▸ **PROBLEM REQUIREMENTS**
Once you find the line containing "With the added" in the data below, copy it and each following line exactly, up to and including the line containing "The matmul waits", and nothing else.

▸ **DATA SHOWN**
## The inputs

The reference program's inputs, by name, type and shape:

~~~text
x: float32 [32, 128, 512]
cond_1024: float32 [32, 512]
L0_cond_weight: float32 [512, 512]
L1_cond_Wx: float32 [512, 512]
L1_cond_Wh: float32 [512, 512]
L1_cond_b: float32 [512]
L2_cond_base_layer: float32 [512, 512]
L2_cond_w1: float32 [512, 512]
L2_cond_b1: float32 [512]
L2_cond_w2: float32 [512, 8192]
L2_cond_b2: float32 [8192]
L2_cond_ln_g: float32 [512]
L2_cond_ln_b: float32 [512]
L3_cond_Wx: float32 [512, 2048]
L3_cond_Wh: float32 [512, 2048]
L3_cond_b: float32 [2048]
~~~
---
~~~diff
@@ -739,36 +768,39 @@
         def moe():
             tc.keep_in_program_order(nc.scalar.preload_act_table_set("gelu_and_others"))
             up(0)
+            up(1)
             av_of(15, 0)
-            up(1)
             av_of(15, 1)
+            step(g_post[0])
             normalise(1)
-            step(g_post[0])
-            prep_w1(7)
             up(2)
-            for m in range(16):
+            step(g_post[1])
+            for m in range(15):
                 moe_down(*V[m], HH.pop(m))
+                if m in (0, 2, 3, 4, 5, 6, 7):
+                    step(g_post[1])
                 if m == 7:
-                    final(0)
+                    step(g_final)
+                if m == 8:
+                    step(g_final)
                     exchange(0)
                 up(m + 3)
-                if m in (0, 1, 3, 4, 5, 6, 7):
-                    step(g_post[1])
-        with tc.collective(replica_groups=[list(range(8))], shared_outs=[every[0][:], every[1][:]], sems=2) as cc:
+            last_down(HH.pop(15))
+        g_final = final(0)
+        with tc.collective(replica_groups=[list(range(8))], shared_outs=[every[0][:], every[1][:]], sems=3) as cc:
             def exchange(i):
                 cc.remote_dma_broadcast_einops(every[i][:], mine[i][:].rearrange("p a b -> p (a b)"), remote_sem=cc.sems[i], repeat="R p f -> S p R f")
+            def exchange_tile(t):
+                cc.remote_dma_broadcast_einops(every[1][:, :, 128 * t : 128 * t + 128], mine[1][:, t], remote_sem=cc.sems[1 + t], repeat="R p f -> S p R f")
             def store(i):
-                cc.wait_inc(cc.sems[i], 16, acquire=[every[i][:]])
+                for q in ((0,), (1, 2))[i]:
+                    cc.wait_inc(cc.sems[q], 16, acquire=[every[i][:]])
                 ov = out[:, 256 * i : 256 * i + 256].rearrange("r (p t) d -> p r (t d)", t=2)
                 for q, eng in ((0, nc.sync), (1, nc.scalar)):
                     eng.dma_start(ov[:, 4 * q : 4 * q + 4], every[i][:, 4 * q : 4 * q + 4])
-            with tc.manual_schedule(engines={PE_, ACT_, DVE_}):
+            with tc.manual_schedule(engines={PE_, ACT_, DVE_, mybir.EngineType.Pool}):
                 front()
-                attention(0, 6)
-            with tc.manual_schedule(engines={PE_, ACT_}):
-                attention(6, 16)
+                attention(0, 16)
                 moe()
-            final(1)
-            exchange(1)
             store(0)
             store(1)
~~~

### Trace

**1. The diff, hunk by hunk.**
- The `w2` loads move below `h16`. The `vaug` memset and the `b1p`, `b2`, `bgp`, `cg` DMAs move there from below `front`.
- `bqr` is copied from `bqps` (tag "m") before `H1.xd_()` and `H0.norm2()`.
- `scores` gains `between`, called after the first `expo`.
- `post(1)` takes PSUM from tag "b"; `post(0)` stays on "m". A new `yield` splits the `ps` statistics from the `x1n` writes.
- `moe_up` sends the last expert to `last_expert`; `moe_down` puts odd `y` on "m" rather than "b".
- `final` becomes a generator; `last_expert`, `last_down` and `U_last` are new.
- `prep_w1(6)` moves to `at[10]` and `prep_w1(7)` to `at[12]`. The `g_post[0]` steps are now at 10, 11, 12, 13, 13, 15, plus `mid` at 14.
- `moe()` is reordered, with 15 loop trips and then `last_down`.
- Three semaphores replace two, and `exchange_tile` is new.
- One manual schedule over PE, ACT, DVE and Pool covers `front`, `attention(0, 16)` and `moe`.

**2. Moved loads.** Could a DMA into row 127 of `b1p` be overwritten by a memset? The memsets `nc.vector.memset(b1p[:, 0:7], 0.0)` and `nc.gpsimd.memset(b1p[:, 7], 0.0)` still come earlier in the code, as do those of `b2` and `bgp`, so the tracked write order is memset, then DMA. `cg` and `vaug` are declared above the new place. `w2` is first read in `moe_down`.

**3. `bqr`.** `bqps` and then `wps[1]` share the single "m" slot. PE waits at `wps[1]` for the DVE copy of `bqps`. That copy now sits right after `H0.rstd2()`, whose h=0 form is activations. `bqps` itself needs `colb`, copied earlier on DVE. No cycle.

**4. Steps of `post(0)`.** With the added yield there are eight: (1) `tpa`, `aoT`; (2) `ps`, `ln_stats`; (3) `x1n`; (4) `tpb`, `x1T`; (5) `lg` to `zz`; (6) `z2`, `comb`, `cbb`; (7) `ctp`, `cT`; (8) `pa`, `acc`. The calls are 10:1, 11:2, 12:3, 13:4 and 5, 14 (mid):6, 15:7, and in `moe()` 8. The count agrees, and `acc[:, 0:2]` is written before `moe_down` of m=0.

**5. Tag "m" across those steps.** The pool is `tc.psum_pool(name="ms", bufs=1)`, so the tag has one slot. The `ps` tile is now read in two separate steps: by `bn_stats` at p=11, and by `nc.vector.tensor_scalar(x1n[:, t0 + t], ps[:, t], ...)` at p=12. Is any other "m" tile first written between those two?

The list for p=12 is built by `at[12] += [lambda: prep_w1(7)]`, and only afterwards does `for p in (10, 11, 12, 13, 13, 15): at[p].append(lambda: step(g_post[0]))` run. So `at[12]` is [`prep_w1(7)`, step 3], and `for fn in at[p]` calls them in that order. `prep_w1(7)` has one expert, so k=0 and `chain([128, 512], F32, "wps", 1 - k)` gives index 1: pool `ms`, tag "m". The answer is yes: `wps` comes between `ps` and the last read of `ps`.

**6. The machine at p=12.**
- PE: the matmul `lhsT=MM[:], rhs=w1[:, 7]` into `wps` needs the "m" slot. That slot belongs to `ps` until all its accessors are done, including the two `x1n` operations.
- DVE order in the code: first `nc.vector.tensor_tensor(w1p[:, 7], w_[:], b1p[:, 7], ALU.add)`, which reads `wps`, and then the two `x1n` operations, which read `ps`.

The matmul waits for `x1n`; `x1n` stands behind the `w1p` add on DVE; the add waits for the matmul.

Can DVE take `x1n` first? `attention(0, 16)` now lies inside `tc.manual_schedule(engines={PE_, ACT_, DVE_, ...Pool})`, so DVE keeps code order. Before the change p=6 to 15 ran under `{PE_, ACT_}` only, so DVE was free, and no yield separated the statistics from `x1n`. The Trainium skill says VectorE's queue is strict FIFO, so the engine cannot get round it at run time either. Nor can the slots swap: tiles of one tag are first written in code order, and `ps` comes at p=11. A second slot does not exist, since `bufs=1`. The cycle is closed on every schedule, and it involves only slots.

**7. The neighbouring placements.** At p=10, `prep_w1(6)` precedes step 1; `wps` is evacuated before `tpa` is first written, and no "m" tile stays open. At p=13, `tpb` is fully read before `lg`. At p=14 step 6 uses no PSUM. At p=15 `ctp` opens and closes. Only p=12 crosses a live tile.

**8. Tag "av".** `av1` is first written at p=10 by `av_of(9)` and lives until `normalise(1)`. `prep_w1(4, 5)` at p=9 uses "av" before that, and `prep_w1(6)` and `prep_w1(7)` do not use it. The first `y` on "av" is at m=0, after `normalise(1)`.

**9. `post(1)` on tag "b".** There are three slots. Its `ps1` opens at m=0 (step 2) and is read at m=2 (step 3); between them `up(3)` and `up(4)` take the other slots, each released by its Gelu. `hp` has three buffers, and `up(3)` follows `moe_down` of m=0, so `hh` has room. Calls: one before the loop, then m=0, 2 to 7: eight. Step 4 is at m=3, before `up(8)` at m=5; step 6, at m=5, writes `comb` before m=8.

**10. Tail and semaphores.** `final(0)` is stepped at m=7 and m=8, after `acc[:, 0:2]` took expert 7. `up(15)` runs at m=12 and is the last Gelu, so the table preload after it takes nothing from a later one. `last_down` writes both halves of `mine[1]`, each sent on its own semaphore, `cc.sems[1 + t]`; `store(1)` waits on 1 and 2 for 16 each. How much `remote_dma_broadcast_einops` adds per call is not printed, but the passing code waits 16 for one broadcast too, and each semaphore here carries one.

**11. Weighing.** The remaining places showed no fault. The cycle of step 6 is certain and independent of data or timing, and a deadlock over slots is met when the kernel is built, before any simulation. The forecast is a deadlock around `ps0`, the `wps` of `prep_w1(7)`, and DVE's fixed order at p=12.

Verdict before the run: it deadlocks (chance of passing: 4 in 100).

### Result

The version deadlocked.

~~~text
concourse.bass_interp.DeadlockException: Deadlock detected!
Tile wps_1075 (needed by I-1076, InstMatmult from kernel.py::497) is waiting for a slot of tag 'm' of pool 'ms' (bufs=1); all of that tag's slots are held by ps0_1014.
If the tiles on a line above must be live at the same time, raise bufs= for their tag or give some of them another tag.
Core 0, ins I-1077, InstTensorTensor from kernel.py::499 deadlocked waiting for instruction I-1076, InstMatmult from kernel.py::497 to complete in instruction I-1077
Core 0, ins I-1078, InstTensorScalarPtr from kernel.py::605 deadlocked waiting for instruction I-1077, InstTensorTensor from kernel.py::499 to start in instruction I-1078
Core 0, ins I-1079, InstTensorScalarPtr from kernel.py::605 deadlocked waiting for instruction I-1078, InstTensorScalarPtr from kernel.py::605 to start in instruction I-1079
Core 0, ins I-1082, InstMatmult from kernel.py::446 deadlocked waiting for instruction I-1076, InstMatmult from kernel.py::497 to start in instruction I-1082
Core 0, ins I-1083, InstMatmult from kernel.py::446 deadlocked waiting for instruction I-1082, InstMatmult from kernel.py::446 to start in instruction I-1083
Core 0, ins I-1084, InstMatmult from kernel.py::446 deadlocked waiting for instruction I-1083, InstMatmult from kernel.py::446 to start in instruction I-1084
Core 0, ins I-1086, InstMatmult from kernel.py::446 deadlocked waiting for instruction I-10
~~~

▸ **ANSWER TO THIS TASK**
**4. Steps of `post(0)`.** With the added yield there are eight: (1) `tpa`, `aoT`; (2) `ps`, `ln_stats`; (3) `x1n`; (4) `tpb`, `x1T`; (5) `lg` to `zz`; (6) `z2`, `comb`, `cbb`; (7) `ctp`, `cT`; (8) `pa`, `acc`. The calls are 10:1, 11:2, 12:3, 13:4 and 5, 14 (mid):6, 15:7, and in `moe()` 8. The count agrees, and `acc[:, 0:2]` is written before `moe_down` of m=0.

**5. Tag "m" across those steps.** The pool is `tc.psum_pool(name="ms", bufs=1)`, so the tag has one slot. The `ps` tile is now read in two separate steps: by `bn_stats` at p=11, and by `nc.vector.tensor_scalar(x1n[:, t0 + t], ps[:, t], ...)` at p=12. Is any other "m" tile first written between those two?

The list for p=12 is built by `at[12] += [lambda: prep_w1(7)]`, and only afterwards does `for p in (10, 11, 12, 13, 13, 15): at[p].append(lambda: step(g_post[0]))` run. So `at[12]` is [`prep_w1(7)`, step 3], and `for fn in at[p]` calls them in that order. `prep_w1(7)` has one expert, so k=0 and `chain([128, 512], F32, "wps", 1 - k)` gives index 1: pool `ms`, tag "m". The answer is yes: `wps` comes between `ps` and the last read of `ps`.

**6. The machine at p=12.**
- PE: the matmul `lhsT=MM[:], rhs=w1[:, 7]` into `wps` needs the "m" slot. That slot belongs to `ps` until all its accessors are done, including the two `x1n` operations.
- DVE order in the code: first `nc.vector.tensor_tensor(w1p[:, 7], w_[:], b1p[:, 7], ALU.add)`, which reads `wps`, and then the two `x1n` operations, which read `ps`.

The matmul waits for `x1n`; `x1n` stands behind the `w1p` add on DVE; the add waits for the matmul.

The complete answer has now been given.